**Task statement**
In the listing below, repeat exactly every line from the first through the line containing "kb in range(KB)])", with nothing else.

[Records shown]

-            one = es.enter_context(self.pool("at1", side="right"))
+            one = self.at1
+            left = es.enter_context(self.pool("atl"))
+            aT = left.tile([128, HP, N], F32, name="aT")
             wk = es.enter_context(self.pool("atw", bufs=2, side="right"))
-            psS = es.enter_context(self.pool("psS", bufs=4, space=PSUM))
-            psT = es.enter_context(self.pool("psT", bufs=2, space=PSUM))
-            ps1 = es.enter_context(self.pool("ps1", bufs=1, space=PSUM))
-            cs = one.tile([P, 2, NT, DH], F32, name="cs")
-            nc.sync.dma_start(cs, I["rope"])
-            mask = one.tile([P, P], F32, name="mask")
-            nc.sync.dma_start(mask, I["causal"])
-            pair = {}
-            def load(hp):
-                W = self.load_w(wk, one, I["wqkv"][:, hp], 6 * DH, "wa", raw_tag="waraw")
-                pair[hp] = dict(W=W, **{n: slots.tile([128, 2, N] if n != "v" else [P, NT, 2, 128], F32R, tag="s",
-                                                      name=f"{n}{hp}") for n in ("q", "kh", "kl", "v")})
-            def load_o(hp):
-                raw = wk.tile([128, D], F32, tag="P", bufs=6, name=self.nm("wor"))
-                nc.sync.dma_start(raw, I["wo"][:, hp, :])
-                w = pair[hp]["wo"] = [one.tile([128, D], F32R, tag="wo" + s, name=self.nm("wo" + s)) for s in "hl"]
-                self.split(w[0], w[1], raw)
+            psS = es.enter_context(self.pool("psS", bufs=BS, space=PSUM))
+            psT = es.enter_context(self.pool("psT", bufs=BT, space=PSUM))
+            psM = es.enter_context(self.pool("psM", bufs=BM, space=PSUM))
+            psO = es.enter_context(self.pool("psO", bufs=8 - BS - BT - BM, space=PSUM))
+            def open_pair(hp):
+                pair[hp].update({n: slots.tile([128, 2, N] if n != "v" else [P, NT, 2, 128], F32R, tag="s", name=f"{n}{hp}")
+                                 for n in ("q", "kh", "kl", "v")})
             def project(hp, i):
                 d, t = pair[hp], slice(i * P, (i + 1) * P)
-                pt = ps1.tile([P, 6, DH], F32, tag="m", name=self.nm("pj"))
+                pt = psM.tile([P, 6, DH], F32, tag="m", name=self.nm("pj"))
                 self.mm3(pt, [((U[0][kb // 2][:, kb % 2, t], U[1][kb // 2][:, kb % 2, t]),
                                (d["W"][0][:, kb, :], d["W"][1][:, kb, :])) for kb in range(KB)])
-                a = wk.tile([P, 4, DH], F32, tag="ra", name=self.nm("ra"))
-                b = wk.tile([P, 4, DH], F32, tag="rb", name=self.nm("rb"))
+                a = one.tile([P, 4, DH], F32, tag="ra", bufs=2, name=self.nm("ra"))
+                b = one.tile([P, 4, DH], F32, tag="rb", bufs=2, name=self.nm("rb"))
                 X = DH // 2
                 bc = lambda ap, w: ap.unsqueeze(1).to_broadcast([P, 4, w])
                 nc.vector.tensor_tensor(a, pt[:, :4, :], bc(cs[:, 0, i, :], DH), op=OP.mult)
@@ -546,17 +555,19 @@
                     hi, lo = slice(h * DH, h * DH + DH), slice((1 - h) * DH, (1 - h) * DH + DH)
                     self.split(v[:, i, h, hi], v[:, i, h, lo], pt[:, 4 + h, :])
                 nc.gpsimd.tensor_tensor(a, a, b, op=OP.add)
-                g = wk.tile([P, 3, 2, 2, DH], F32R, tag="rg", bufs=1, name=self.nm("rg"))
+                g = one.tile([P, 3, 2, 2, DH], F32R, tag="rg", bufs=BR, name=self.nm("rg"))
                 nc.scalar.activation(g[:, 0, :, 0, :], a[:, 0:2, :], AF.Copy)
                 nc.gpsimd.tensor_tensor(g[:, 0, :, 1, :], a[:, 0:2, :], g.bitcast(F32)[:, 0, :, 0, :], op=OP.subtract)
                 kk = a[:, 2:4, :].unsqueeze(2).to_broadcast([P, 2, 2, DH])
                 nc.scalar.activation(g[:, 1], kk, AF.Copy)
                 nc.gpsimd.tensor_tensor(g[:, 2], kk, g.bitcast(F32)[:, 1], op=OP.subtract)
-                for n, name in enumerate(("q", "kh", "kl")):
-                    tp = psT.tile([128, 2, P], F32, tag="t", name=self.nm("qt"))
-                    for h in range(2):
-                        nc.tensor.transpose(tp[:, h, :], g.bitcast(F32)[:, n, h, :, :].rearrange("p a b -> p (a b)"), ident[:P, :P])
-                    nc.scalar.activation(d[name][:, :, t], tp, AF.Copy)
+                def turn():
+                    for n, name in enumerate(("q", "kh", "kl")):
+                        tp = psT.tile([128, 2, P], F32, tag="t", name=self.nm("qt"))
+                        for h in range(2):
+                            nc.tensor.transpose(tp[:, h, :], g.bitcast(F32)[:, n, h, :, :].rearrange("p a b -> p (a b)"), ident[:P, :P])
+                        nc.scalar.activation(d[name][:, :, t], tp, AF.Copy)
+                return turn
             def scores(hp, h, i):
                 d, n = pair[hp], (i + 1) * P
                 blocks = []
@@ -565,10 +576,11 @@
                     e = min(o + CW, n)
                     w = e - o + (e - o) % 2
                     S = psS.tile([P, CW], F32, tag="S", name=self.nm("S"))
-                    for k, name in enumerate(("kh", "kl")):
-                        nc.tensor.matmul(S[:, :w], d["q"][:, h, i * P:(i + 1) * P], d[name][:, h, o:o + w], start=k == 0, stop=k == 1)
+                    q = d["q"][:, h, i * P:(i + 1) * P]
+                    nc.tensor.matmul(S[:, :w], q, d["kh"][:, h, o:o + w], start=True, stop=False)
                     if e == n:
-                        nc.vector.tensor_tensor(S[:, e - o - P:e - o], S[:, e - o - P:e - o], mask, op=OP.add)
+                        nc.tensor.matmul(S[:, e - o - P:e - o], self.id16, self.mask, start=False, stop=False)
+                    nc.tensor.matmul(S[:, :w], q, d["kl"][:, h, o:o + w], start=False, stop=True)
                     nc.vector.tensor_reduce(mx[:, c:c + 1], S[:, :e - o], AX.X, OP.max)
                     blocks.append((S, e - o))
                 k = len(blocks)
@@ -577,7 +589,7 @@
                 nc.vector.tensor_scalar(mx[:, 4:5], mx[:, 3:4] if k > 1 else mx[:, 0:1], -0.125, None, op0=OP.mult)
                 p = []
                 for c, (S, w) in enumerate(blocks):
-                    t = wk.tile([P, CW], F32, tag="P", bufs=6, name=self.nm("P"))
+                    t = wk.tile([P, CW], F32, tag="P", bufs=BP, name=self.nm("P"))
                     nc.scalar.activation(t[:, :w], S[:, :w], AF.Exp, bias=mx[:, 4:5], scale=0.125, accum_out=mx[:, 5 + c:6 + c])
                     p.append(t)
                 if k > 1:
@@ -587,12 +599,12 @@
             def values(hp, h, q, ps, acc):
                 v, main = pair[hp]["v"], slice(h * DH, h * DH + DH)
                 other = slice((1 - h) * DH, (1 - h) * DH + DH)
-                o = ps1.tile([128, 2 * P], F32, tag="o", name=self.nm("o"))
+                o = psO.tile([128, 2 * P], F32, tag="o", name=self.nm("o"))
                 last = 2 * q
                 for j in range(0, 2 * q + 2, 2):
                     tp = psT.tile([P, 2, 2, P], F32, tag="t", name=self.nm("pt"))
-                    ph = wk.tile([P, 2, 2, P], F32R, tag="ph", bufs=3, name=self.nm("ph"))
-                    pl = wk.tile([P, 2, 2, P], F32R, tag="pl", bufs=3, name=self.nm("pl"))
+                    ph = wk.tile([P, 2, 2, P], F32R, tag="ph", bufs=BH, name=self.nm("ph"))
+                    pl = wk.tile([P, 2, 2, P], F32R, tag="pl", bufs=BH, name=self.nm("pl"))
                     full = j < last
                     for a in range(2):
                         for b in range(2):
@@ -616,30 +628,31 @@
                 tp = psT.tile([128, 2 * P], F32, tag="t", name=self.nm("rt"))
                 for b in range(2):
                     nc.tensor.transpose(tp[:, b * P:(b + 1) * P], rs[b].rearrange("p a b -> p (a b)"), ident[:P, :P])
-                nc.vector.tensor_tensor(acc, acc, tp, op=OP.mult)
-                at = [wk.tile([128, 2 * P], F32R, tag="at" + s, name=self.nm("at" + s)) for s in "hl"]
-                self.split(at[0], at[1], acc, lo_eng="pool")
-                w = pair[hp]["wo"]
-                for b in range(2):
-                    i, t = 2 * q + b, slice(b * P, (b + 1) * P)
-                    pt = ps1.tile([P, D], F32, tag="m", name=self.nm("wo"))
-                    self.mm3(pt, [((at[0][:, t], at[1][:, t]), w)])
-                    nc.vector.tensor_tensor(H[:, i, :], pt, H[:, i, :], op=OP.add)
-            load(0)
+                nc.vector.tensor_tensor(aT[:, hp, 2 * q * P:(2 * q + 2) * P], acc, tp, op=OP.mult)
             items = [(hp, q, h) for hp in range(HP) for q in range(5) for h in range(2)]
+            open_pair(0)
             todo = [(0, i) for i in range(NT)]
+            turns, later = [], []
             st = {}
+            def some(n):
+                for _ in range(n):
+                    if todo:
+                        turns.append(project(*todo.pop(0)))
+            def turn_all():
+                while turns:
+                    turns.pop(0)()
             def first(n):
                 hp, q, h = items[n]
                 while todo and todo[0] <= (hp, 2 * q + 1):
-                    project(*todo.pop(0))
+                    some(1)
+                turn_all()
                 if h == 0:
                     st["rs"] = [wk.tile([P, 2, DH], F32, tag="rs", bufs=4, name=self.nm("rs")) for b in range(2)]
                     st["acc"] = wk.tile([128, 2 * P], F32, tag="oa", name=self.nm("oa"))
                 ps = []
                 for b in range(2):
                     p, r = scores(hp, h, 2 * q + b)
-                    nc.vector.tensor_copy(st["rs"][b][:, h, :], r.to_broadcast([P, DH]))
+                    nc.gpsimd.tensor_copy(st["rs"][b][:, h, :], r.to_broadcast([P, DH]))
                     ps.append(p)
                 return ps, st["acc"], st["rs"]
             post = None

[/Records shown]

**Answer for this exercise**
-            one = es.enter_context(self.pool("at1", side="right"))
+            one = self.at1
+            left = es.enter_context(self.pool("atl"))
+            aT = left.tile([128, HP, N], F32, name="aT")
             wk = es.enter_context(self.pool("atw", bufs=2, side="right"))
-            psS = es.enter_context(self.pool("psS", bufs=4, space=PSUM))
-            psT = es.enter_context(self.pool("psT", bufs=2, space=PSUM))
-            ps1 = es.enter_context(self.pool("ps1", bufs=1, space=PSUM))
-            cs = one.tile([P, 2, NT, DH], F32, name="cs")
-            nc.sync.dma_start(cs, I["rope"])
-            mask = one.tile([P, P], F32, name="mask")
-            nc.sync.dma_start(mask, I["causal"])
-            pair = {}
-            def load(hp):
-                W = self.load_w(wk, one, I["wqkv"][:, hp], 6 * DH, "wa", raw_tag="waraw")
-                pair[hp] = dict(W=W, **{n: slots.tile([128, 2, N] if n != "v" else [P, NT, 2, 128], F32R, tag="s",
-                                                      name=f"{n}{hp}") for n in ("q", "kh", "kl", "v")})
-            def load_o(hp):
-                raw = wk.tile([128, D], F32, tag="P", bufs=6, name=self.nm("wor"))
-                nc.sync.dma_start(raw, I["wo"][:, hp, :])
-                w = pair[hp]["wo"] = [one.tile([128, D], F32R, tag="wo" + s, name=self.nm("wo" + s)) for s in "hl"]
-                self.split(w[0], w[1], raw)
+            psS = es.enter_context(self.pool("psS", bufs=BS, space=PSUM))
+            psT = es.enter_context(self.pool("psT", bufs=BT, space=PSUM))
+            psM = es.enter_context(self.pool("psM", bufs=BM, space=PSUM))
+            psO = es.enter_context(self.pool("psO", bufs=8 - BS - BT - BM, space=PSUM))
+            def open_pair(hp):
+                pair[hp].update({n: slots.tile([128, 2, N] if n != "v" else [P, NT, 2, 128], F32R, tag="s", name=f"{n}{hp}")
+                                 for n in ("q", "kh", "kl", "v")})
             def project(hp, i):
                 d, t = pair[hp], slice(i * P, (i + 1) * P)
-                pt = ps1.tile([P, 6, DH], F32, tag="m", name=self.nm("pj"))
+                pt = psM.tile([P, 6, DH], F32, tag="m", name=self.nm("pj"))
                 self.mm3(pt, [((U[0][kb // 2][:, kb % 2, t], U[1][kb // 2][:, kb % 2, t]),
                                (d["W"][0][:, kb, :], d["W"][1][:, kb, :])) for kb in range(KB)])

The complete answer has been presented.